In LA, organizers stopped by the Inn at Playa Del Rey, a hotel they recently discovered that Garcetti co-owns as part of a substantial real estate portfolio. That the mayor of the city with arguably the largest affordability crisis in the country has a stake in a hotel seems unsurprising when you consider that over half of its councilmembers are also landlords. A Biden surrogate and close friend of Bloomberg’s, Garcetti has been taking money from developers and helping greenlight massive gentrification projects for his entire tenure. When organizers arrived at the Inn, it was closed for the pandemic.

But Garcetti heard the calls. Later that evening on his daily video address, Garcetti acknowledged the calls for commandeering hotels: “In terms of commandeering, I would just say that, look, we still have to pay for things,” he said. “And so we have to make sure we have the money from the state and the federal government through our county for these hotel and motel rooms. But I’ve put such a priority on this that we’ve put kind of a czar from the city side in charge of this in terms of calling more hotels and calling more motels, offering not just to have hotel rooms now, but to potentially purchase those hotels and motels, so people after this is done people don’t hit the streets again.”
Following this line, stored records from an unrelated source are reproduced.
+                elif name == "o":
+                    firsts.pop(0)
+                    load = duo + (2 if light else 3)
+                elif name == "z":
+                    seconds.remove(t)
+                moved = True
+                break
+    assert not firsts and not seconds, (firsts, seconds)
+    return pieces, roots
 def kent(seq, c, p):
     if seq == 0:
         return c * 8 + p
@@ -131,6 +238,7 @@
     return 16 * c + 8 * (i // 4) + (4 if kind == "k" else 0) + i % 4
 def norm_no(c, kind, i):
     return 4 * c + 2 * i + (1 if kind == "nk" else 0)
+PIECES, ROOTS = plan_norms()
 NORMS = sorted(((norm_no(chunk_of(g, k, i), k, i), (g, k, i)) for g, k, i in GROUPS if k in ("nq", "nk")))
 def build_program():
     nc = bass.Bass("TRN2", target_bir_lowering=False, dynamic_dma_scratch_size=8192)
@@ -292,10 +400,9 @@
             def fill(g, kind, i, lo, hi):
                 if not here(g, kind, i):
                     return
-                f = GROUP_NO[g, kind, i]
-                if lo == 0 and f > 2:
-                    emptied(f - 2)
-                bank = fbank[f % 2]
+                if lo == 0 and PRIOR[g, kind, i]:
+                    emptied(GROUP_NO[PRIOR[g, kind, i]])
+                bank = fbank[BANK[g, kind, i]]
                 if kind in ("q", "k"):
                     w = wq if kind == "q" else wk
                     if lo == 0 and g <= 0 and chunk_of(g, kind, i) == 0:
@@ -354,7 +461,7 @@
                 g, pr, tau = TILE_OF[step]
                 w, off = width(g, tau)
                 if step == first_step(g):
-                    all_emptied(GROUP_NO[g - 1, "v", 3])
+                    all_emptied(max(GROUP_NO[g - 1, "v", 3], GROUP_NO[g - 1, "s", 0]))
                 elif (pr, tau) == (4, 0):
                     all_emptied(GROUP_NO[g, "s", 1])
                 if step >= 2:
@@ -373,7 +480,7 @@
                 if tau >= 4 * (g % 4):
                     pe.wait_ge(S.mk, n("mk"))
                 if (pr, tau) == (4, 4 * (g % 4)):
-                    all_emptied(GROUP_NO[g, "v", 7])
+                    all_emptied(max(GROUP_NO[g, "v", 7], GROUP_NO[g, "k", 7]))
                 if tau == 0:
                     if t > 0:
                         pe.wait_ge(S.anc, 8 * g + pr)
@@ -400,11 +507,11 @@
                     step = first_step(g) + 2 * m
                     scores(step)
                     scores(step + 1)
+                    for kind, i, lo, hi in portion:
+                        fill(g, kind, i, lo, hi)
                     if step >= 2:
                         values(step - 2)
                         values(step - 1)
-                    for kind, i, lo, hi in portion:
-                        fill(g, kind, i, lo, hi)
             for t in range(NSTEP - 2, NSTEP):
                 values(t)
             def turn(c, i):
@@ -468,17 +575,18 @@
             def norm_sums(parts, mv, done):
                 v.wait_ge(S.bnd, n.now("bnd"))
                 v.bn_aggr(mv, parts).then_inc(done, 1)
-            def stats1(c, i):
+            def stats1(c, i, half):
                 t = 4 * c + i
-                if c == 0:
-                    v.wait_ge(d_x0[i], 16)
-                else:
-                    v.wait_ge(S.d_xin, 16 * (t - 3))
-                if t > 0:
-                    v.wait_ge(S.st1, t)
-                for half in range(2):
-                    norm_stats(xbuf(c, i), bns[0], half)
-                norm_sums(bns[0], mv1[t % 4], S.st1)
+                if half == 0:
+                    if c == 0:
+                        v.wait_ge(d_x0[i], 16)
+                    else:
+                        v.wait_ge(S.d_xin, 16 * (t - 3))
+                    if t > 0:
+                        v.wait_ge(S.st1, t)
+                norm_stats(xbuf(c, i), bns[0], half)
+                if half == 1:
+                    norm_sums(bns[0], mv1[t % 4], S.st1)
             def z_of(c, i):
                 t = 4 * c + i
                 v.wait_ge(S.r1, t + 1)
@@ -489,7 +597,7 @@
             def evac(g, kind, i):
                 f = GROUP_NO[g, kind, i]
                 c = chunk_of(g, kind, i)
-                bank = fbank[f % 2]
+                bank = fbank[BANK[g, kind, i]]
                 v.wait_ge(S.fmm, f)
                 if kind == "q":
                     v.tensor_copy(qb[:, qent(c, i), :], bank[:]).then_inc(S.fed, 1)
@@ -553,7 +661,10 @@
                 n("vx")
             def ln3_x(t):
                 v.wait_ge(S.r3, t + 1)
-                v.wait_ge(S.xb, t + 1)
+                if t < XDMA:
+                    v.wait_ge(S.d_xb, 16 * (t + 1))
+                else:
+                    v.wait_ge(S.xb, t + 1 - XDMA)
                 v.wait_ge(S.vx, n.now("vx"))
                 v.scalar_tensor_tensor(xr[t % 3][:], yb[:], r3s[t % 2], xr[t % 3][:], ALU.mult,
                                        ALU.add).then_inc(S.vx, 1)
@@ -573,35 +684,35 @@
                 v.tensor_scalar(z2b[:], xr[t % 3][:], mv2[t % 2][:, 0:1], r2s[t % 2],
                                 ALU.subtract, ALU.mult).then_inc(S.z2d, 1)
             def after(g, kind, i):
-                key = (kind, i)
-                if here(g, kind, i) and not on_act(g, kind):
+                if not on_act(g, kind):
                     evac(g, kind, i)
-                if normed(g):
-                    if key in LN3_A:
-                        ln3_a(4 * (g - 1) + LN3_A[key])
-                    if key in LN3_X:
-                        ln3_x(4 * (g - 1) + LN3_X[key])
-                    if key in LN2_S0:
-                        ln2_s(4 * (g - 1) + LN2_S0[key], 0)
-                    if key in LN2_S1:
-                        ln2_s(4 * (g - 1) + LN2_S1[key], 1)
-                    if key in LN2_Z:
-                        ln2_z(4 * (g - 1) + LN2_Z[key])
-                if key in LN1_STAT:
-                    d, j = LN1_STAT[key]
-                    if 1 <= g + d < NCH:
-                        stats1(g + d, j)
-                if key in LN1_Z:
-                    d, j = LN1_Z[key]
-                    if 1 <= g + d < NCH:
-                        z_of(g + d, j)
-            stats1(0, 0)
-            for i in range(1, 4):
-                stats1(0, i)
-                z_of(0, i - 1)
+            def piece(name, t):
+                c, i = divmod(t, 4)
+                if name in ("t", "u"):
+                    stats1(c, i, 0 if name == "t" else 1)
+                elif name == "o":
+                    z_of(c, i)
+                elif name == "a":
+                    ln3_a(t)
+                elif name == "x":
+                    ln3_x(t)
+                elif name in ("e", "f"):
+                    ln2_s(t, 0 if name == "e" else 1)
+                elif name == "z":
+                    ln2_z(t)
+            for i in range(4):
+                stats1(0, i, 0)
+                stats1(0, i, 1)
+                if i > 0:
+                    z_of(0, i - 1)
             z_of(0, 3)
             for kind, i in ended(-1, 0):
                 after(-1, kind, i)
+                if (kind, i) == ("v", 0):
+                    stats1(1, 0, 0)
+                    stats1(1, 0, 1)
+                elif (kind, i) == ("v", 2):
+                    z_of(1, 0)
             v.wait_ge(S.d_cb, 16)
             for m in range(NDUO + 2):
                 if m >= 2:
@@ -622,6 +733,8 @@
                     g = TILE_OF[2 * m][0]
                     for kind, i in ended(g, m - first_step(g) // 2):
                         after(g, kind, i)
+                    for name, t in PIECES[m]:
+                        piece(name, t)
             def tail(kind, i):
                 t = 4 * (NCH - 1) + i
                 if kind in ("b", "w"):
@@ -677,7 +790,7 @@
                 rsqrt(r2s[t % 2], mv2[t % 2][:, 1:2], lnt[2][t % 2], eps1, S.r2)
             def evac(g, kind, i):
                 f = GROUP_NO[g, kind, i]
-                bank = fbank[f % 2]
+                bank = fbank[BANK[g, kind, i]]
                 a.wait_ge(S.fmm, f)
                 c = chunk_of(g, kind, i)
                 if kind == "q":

A member of the LA Tenants Union outside the mayor’s mansion. (Photo by Justin Gaar)

In his typically diffuse fashion, Garcetti showed that, though he hears organizers, he still isn’t listening to the message—that this is life or death, and every day that we wait is tantamount to delivering death sentences—and is unclear if he can follow through on any truly difficult project. He has failed to put a dent in the housing and homelessness catastrophes in two decades of his political life. So what’s his excuse for the foot-dragging?

“We can’t get too many rooms too quickly,” Garcetti insisted, blithely ignoring the fact that if we don’t act quickly, we are handing out death sentences to tens of thousands of systemically impoverished people.
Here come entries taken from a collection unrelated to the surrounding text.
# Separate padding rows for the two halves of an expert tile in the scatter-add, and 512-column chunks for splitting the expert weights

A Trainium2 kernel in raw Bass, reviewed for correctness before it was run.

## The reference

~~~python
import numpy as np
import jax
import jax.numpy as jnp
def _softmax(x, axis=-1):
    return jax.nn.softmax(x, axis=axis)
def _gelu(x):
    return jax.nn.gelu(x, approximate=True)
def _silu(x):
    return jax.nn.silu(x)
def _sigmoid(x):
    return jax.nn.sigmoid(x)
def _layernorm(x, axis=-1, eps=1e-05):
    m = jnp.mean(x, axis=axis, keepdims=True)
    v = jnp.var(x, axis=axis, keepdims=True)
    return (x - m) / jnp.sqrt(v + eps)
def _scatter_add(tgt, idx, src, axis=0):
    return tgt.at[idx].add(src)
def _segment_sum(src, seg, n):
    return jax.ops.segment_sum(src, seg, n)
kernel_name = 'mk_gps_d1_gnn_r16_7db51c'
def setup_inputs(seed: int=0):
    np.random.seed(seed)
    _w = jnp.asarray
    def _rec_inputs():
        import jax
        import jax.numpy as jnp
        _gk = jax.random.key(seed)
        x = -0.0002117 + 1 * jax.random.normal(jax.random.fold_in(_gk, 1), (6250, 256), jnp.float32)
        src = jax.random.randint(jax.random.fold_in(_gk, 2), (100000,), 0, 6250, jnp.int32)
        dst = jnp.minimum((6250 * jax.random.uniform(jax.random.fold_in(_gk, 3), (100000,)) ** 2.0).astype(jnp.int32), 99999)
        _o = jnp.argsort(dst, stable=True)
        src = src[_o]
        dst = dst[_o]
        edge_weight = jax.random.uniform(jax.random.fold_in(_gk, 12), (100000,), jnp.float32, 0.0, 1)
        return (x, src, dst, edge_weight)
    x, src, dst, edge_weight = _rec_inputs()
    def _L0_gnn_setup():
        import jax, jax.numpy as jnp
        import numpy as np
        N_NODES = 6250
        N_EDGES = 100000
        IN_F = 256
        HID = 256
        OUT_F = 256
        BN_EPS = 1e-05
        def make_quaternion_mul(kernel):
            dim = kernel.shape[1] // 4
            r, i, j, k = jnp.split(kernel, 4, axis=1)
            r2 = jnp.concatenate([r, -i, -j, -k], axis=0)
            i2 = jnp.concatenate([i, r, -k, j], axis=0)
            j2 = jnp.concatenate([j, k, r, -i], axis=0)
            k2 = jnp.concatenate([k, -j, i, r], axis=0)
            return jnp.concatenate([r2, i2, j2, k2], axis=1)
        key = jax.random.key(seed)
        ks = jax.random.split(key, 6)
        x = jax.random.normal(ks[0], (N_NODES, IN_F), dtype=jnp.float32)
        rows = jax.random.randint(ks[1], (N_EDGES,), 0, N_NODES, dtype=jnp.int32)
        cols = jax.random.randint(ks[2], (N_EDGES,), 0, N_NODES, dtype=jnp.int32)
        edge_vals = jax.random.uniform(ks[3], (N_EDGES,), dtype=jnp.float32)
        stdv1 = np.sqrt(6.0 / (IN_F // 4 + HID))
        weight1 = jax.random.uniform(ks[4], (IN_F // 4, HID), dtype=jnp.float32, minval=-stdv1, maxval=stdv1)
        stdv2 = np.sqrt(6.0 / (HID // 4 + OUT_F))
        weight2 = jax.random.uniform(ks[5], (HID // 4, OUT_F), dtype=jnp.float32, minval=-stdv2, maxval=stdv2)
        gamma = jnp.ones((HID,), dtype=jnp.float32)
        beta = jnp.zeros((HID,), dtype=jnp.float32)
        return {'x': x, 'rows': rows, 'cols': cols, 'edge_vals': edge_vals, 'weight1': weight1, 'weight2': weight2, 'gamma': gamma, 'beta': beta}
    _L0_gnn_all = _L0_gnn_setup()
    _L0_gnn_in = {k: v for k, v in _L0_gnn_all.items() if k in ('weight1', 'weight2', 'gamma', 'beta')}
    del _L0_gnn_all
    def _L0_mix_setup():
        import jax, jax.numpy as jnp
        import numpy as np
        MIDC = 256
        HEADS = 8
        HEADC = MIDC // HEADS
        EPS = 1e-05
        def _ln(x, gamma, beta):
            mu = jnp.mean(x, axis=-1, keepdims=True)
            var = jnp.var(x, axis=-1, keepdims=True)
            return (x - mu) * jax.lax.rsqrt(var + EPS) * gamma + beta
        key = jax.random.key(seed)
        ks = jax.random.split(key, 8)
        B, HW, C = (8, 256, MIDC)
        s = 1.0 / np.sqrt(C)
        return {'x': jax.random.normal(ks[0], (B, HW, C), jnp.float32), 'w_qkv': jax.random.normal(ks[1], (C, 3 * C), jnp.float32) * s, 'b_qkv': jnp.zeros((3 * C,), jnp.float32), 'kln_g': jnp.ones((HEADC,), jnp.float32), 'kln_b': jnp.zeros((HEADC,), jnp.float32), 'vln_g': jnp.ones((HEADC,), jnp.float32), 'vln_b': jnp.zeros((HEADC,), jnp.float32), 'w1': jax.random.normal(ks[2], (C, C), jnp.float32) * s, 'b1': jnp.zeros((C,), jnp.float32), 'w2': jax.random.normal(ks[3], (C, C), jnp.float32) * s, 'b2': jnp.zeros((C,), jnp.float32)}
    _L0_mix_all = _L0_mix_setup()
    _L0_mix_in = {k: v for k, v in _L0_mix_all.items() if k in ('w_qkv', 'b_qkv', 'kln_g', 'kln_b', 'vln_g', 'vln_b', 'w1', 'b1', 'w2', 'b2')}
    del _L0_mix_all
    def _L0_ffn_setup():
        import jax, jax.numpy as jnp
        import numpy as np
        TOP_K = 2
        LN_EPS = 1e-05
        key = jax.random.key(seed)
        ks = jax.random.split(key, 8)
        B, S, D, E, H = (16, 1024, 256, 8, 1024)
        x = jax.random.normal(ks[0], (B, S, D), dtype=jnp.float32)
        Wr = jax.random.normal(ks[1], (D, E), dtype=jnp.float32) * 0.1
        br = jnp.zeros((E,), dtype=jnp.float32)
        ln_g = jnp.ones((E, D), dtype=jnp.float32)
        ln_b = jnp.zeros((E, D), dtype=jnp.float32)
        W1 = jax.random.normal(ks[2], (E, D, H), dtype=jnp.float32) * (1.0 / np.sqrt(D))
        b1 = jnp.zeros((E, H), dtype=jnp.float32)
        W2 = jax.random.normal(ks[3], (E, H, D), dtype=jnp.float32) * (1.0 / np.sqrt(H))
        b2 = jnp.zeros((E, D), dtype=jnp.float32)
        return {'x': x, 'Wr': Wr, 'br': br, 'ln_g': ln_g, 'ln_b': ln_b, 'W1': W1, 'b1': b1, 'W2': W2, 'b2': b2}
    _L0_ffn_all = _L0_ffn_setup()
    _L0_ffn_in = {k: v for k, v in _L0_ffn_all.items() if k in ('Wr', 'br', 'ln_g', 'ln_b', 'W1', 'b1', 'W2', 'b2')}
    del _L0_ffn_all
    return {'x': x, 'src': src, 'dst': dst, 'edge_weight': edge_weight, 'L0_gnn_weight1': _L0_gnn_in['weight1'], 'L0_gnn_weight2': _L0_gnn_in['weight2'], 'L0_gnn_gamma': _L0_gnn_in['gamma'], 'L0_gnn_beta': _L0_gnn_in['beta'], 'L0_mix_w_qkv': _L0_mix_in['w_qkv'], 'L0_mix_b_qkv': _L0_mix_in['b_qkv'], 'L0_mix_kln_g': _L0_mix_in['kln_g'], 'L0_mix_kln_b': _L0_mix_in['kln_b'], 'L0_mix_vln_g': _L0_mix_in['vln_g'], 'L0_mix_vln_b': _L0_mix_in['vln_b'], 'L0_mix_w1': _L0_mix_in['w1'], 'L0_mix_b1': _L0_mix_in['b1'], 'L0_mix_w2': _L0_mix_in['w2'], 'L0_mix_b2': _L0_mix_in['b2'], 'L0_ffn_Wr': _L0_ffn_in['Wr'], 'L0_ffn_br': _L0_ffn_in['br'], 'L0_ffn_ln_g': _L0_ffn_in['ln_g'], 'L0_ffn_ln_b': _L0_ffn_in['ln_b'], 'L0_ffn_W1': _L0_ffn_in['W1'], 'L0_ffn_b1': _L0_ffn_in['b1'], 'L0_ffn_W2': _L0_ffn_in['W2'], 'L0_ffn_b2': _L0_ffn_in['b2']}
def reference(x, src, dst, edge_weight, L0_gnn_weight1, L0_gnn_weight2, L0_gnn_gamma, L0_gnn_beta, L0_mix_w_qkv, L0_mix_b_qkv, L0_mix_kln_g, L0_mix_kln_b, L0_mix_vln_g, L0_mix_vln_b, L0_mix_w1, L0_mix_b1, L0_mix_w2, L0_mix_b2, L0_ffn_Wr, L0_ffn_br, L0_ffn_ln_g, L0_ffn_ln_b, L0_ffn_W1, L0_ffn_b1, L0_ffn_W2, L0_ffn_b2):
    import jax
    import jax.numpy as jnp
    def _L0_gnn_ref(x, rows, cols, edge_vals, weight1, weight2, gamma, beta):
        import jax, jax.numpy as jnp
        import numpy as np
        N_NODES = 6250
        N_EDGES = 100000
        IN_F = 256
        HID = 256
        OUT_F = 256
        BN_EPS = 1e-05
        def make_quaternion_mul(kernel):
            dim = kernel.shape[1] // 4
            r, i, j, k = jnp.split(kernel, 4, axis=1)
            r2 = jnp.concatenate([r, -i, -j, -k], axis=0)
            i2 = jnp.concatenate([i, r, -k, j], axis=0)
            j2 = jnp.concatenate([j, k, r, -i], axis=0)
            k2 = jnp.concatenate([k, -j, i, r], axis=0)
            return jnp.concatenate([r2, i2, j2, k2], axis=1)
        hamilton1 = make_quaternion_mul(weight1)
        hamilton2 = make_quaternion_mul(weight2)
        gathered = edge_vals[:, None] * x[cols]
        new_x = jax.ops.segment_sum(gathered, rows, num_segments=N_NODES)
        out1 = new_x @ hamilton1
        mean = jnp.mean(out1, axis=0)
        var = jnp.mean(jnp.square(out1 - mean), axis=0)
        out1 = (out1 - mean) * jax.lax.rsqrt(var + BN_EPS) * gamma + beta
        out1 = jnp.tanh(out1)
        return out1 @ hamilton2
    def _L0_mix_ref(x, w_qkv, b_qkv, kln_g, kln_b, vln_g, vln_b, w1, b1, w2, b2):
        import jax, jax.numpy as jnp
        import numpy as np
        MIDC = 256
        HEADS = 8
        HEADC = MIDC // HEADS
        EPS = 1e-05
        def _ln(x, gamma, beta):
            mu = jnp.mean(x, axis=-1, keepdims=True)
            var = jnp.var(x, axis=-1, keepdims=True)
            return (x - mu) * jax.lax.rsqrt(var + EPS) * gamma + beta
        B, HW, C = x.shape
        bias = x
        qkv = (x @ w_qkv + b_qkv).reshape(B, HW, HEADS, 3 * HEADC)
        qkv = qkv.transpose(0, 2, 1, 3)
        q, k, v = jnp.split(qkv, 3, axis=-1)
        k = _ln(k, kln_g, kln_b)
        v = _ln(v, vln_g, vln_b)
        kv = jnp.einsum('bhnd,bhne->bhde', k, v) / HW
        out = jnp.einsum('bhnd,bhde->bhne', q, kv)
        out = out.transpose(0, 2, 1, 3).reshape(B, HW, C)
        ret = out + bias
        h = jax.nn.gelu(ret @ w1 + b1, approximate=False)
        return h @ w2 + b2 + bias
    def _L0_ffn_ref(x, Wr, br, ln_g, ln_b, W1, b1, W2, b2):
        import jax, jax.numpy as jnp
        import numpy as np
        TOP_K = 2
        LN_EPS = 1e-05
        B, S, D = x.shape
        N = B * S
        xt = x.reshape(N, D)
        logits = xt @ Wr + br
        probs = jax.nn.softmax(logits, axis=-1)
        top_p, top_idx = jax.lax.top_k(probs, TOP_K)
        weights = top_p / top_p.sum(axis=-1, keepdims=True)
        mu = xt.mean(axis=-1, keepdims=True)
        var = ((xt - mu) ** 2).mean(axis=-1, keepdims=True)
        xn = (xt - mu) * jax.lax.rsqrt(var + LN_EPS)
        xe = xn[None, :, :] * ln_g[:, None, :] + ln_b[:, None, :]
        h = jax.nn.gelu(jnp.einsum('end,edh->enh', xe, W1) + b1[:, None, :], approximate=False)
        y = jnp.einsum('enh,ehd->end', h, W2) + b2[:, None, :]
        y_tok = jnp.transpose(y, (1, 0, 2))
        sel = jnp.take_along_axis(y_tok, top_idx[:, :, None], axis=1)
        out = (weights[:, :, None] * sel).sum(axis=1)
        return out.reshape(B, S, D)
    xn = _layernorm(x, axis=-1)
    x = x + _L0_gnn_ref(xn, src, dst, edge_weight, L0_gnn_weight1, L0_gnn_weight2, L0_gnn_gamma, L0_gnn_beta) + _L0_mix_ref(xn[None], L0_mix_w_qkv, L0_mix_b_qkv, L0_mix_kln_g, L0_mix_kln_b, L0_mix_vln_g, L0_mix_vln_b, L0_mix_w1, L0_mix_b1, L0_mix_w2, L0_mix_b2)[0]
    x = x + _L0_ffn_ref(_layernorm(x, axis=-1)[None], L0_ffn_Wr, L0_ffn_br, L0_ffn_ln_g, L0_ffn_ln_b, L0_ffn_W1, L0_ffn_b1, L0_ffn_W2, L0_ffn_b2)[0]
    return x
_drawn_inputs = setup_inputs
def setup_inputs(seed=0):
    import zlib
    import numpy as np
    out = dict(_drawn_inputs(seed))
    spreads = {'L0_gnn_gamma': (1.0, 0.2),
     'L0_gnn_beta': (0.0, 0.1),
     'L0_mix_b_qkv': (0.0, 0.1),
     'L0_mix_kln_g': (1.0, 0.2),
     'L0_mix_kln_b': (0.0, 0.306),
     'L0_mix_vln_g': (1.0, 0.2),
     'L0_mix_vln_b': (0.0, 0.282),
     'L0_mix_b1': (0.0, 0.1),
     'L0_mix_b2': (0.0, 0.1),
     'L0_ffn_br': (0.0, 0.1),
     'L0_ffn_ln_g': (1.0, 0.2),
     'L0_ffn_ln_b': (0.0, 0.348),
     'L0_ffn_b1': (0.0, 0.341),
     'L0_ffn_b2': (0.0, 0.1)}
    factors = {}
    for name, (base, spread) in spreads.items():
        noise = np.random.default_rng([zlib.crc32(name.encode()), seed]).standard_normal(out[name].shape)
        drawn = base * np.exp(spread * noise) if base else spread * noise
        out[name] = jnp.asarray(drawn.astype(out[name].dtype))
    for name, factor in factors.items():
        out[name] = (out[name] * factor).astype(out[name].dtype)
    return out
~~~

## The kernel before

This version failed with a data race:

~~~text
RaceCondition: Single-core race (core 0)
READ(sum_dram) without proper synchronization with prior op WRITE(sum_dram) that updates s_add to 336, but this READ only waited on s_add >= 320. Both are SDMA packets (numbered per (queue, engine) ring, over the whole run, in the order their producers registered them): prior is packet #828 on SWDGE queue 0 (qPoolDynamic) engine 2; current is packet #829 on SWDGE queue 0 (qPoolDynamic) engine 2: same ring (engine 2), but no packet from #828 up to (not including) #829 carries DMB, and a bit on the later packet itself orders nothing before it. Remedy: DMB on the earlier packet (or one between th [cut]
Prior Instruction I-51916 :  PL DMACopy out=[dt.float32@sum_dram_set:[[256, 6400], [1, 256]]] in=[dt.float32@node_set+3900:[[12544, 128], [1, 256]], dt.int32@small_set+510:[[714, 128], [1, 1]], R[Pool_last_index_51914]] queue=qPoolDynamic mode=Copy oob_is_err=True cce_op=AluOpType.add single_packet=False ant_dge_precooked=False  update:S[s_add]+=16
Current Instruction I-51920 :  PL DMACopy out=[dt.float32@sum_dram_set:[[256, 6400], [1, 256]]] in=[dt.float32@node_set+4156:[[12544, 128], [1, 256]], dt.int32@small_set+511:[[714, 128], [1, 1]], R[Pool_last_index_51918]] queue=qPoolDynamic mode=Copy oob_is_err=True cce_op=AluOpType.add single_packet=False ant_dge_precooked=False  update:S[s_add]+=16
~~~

You can judge any society by how it treats its poor. Despite their exceptionalist veneer, LA and California at large have been failing as a society for a long, long time. Pro-development politicians like Garcetti are a big reason why. You can’t address poverty when you’re beholden to billionaire developers. This has always been the friction, and it seems like something will finally have to give.

On Sunday, people from the People’s City Council—in cars stretching down several blocks, with dozens more on foot, and a few on bikes—showed up to protest outside the mayor’s mansion. They called for true tenant protections and immediate housing of the unhoused. One of their demands took it a step further: They want hotels to be converted into permanent social housing. Two peaceful protestors were detained by LAPD officers—many of whom were ignoring the mayor’s mask orders—for using amplified sound (and several more cited for honking, the legality of which is still up in the air), two days after right-wing protestors protested without police intervention in nearby Huntington Beach. While Huntington Beach has a separate police department, this asymmetrical response reflects a long regional history of police hostility toward the left.
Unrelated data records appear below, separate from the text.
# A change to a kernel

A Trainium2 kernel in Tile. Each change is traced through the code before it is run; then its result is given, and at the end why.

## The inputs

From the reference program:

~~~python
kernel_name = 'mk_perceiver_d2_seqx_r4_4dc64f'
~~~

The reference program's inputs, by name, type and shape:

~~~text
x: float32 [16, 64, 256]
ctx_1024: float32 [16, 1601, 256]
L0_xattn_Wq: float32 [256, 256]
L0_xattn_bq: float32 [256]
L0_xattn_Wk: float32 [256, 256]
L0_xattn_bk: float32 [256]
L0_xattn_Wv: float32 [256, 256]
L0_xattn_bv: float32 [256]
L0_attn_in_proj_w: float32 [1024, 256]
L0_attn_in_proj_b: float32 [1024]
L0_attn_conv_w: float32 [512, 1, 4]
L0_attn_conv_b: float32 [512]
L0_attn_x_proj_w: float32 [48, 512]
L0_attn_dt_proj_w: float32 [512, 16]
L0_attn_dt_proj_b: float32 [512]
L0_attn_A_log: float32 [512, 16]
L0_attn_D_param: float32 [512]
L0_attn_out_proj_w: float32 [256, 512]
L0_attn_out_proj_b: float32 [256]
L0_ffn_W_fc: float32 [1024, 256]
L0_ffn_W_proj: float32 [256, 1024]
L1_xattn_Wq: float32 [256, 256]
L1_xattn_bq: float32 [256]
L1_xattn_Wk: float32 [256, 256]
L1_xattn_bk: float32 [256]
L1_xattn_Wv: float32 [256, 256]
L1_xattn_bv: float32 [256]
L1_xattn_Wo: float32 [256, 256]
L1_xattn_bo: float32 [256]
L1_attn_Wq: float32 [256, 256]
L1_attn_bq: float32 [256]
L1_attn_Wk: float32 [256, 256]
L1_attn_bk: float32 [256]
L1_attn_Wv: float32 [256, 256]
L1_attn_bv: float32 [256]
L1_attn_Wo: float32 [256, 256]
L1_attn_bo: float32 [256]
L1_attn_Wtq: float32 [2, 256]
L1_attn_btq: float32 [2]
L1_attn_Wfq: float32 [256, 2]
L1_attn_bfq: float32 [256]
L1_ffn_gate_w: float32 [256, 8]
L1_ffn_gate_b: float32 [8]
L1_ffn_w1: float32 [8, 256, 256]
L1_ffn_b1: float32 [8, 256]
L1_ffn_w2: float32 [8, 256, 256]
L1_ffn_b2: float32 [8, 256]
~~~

Across town, Garcetti delivered his annual State of the City Address, announcing furloughs of city employees while invoking Franklin Delano Roosevelt. As the LAPD manhandled organizers, the mayor audaciously shed crocodile tears about how resilient Los Angeles is at its core and claimed, “This nation has the resources to fund a real recovery.”

As the mayor continues talking and talking his way through the first month of this new crisis, the calls for addressing the fundamental flaws of how we collectively exist are only getting louder.

Jonny Coleman is an organizer with NOlympics LA and DSA-LA.